スタンドを見渡すと、観衆の位置どりが偏っていることに気がつく。外野スタンドとその周辺だけが満員で、内野には空席が目立つのだ。この理由を聞くと、今日は自由席が無料で開放されるからだという。最終戦だからなのか、と尋ねるが、実際このような無料キャンペーンは、何かイベントにかこつけてしばしば行われるらしい。今日は最終戦であることに加え、ライオンズのあるピッチャーが引退試合に登板し、試合後にセレモニーを行うからだそうだ。

ゲーム開始

プレイボール。ゲームは6時に始まった。今日で選手生活を終えるライオンズのピッチャー、潮崎がマウンドに上がる。対するバッター、マリーンズの佐藤も今日のゲームをもって退役するようだ。マリーンズの監督は、かつてニューヨーク・メッツをワールド・シリーズに導いた、ボビー・バレンタインだ。

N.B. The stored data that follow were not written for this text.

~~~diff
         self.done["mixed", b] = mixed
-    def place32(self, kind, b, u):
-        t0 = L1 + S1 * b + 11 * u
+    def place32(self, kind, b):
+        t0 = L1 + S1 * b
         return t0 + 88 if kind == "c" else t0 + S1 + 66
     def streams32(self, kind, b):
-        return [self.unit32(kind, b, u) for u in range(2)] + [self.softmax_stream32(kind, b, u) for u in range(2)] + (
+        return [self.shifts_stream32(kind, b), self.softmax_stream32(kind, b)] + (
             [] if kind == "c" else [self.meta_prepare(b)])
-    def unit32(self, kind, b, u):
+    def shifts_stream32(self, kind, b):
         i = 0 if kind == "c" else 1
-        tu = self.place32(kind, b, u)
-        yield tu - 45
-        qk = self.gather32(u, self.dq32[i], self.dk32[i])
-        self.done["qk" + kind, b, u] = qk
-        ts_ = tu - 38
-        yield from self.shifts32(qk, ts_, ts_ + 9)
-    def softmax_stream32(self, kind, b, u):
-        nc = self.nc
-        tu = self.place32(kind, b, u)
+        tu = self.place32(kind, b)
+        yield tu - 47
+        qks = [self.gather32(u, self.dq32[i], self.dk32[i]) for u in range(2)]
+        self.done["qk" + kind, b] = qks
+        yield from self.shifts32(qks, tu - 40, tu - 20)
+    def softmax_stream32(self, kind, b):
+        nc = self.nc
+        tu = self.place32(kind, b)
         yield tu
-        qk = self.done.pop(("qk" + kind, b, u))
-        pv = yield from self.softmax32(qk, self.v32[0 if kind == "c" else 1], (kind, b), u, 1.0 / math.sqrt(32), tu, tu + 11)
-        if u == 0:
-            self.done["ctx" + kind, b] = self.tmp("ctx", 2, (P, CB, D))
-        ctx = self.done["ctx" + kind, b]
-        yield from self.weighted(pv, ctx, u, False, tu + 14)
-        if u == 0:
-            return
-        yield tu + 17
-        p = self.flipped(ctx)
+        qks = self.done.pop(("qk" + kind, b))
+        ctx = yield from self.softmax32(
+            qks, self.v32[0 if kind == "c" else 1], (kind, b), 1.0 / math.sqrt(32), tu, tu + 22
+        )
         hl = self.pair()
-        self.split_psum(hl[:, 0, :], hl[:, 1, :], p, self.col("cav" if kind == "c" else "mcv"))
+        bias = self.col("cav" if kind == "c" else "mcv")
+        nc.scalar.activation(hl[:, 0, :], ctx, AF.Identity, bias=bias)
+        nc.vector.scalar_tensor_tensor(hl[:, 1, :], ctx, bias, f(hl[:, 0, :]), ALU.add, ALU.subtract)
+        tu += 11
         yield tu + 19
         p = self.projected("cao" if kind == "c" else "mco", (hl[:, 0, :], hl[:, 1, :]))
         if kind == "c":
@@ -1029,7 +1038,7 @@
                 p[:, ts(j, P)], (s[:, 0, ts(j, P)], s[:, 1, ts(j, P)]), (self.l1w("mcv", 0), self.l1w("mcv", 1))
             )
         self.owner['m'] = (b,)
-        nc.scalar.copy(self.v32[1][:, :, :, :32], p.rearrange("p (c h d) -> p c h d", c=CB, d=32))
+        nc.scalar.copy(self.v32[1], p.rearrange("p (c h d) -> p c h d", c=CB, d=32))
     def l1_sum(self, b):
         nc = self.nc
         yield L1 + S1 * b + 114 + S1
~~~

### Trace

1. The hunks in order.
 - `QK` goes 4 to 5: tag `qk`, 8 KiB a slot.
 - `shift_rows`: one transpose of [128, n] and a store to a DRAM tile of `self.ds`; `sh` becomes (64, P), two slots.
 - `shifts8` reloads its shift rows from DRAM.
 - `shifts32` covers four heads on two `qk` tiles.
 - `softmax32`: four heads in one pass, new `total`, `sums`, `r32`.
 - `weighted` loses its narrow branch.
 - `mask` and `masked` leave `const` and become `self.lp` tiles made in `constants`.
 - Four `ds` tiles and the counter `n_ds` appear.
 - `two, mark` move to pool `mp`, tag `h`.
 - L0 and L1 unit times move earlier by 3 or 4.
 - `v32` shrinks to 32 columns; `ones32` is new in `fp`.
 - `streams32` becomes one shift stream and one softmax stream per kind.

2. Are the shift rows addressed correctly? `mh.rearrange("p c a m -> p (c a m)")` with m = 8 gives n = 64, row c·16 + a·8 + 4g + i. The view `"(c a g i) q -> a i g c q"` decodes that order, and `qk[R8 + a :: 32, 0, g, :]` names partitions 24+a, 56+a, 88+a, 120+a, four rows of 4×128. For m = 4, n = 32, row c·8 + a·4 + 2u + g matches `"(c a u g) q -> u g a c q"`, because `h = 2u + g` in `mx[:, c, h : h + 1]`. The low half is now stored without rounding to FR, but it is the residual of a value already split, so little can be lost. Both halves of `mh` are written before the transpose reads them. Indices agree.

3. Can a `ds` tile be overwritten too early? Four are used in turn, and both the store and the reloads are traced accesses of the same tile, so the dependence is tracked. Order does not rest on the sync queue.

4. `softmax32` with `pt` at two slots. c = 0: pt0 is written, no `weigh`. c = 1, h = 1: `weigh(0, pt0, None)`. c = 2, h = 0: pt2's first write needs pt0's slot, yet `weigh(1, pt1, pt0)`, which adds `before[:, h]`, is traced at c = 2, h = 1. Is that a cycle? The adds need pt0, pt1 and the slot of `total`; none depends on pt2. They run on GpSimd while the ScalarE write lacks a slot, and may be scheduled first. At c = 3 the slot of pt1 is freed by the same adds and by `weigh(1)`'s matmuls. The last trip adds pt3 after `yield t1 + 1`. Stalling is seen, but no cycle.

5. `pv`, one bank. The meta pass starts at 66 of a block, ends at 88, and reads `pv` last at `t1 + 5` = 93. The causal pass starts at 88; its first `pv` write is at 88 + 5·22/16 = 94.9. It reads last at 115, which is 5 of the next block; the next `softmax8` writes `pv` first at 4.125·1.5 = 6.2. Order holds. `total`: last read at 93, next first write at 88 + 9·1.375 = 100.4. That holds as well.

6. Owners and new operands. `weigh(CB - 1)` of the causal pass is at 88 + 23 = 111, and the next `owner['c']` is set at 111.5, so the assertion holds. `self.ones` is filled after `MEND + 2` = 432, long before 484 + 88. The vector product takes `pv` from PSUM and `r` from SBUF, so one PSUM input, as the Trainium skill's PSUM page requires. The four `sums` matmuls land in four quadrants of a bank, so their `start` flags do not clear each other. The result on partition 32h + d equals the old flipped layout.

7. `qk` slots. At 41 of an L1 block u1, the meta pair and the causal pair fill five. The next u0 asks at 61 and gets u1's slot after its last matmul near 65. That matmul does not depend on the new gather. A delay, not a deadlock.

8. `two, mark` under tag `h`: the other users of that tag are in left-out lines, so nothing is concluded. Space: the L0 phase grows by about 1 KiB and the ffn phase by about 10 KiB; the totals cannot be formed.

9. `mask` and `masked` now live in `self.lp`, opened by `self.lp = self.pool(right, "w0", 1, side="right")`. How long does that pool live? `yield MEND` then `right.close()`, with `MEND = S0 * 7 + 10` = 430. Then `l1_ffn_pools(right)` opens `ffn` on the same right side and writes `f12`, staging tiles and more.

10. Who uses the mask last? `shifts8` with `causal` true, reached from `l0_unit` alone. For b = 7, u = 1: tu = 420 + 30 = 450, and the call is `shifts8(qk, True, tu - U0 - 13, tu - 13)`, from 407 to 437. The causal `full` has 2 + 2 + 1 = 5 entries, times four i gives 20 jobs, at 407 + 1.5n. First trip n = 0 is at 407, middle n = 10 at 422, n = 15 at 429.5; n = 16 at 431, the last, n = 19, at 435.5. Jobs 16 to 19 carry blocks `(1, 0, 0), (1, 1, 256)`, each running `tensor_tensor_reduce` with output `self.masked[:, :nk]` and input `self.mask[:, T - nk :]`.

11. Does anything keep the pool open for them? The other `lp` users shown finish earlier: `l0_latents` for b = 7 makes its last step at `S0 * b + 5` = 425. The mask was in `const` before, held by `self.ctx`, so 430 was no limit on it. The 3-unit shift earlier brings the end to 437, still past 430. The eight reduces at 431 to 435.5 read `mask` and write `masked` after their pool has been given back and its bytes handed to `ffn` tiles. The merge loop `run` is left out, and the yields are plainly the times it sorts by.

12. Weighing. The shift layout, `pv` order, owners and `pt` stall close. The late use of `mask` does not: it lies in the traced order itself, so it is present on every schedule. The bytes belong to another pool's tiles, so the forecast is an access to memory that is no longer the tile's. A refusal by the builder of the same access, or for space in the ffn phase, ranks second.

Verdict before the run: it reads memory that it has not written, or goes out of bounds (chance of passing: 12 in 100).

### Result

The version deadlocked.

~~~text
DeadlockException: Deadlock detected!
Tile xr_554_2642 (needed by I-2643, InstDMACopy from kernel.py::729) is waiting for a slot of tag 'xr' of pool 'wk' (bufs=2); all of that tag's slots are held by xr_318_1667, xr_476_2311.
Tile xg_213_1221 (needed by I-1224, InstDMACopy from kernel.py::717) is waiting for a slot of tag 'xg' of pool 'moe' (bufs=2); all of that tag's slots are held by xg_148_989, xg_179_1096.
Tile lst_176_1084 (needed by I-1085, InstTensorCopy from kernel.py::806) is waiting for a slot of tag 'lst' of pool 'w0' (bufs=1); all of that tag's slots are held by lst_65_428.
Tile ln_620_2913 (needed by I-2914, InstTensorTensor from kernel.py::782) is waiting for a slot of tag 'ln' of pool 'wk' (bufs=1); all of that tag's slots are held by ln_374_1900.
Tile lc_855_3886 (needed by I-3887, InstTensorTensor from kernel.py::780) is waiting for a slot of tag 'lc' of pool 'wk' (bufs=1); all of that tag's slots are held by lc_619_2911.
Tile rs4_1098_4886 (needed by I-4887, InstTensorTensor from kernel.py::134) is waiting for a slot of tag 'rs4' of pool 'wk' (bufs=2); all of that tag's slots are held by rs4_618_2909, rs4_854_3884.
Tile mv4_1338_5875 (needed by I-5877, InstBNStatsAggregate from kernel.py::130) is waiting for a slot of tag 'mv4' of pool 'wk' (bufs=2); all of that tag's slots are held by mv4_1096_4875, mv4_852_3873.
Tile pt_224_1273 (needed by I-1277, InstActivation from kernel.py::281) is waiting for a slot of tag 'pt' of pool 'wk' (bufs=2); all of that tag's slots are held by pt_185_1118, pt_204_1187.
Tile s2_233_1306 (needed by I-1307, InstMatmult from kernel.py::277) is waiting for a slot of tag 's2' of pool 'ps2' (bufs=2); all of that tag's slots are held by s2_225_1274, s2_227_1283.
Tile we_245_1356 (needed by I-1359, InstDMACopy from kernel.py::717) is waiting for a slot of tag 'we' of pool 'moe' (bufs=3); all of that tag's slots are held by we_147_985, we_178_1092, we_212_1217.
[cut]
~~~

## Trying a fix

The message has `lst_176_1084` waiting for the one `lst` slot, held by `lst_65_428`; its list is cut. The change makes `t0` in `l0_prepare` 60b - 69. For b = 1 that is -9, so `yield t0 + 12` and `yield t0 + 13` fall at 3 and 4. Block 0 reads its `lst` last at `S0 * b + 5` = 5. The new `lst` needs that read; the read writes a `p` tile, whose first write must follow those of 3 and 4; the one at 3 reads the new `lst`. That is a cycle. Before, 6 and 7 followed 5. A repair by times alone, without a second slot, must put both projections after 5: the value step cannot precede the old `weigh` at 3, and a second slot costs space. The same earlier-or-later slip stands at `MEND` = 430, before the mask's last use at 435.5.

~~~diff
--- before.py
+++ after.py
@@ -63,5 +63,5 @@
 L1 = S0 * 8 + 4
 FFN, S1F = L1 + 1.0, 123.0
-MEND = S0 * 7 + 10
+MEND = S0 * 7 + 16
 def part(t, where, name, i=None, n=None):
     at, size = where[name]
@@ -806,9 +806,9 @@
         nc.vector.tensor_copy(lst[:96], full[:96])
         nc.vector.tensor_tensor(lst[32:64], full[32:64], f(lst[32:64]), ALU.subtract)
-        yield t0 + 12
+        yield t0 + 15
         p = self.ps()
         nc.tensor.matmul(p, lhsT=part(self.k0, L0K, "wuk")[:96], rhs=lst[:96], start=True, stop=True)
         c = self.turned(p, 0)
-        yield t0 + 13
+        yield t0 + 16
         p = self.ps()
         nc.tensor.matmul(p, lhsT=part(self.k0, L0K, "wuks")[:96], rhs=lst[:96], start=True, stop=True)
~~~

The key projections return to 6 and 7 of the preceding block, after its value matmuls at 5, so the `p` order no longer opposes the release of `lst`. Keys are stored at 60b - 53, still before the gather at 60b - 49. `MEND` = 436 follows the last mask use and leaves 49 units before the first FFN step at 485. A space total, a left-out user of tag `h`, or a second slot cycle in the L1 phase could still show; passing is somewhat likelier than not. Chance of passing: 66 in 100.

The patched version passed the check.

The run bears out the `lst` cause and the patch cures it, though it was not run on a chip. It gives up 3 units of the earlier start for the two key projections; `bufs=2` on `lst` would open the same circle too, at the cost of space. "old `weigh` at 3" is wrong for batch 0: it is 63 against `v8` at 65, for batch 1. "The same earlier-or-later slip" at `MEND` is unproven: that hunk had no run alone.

ライオンズはパシフィック・リーグ2位を確保し、ポストシーズンゲームを確定させているが、マリーンズはこのゲームを落とすとそのチャンスを失う。しかしこの引退セレモニーは、この重要な公式のゲームの中で行われる。なかなか不思議なシーンだ。

最終対決は、潮崎が佐藤をライトフライに抑える。1アウトの後で、本当のゲームが始まり、ライオンズの本当のスターター投手が登場する。アテネ五輪にも出場した、台湾人のチャンだ。対するマリーンズのスターターは清水、彼もアテネ五輪プレーヤーだ。ゲームは静かに進行する。